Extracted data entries
<<<<
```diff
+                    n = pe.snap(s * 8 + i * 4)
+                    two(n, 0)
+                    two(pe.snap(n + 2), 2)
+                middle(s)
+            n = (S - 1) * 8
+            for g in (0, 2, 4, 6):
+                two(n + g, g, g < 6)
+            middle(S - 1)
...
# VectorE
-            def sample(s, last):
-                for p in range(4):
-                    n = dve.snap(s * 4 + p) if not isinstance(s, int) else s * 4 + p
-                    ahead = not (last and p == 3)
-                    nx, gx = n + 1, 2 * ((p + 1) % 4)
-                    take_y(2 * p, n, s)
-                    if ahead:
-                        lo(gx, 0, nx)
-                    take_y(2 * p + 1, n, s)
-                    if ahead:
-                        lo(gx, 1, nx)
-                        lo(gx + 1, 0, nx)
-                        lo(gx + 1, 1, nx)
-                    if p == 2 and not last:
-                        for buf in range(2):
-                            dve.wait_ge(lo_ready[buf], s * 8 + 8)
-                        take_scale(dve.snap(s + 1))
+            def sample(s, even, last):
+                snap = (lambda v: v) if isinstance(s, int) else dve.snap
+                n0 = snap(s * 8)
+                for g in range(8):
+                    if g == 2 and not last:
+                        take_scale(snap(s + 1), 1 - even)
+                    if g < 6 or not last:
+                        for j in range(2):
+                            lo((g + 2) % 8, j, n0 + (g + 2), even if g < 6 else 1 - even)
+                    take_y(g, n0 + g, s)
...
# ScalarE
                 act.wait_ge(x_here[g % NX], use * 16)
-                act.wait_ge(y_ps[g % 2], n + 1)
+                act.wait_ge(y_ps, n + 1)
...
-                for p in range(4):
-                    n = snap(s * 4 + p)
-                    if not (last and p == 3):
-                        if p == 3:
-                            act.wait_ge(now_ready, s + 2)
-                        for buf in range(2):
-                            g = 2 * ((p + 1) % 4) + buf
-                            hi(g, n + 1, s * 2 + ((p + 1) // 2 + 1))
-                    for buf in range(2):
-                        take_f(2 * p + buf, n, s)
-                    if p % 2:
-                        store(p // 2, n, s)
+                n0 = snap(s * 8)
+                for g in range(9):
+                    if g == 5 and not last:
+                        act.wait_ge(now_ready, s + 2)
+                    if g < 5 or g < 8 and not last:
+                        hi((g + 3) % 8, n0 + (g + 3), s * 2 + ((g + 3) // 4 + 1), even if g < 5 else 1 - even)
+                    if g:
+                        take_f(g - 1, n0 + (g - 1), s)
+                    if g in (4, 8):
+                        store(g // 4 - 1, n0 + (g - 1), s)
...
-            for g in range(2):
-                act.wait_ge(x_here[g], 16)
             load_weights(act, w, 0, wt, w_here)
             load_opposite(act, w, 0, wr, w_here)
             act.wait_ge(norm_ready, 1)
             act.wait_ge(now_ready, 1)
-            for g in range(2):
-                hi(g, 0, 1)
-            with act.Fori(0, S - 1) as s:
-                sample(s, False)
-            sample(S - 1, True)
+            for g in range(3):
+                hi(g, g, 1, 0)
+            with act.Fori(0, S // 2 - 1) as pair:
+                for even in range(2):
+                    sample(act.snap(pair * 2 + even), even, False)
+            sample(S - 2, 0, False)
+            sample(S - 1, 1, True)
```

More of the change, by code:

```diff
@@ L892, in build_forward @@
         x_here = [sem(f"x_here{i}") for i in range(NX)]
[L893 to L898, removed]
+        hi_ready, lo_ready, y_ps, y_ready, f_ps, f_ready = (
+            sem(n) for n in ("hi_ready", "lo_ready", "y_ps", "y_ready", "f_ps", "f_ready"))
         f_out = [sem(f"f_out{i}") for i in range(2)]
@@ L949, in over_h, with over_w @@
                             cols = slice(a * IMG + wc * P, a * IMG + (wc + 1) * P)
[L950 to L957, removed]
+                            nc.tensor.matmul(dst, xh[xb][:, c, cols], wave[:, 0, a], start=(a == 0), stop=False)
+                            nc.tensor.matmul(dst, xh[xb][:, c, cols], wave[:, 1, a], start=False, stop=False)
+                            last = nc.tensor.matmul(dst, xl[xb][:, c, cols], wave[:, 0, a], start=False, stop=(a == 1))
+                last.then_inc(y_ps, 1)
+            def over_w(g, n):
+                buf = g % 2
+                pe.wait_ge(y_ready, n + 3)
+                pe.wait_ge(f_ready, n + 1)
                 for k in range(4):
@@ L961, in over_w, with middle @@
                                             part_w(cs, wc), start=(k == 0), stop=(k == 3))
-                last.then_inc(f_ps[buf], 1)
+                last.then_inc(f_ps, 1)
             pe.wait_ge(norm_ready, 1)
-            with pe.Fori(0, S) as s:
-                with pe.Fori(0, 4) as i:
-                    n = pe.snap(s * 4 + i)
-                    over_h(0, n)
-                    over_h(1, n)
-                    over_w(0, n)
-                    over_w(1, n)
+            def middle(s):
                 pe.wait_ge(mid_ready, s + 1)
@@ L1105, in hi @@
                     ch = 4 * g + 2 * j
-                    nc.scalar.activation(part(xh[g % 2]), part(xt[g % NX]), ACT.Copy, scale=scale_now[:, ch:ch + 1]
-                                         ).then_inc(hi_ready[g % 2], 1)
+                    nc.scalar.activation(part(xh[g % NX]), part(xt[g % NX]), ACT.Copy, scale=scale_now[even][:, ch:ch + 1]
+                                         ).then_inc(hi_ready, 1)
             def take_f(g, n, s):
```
>>>>
> **Work request**:
Whenever the word "removed" shows up in a line of the entries, list that line.

> **Worked solution**:
[L893 to L898, removed]
[L950 to L957, removed]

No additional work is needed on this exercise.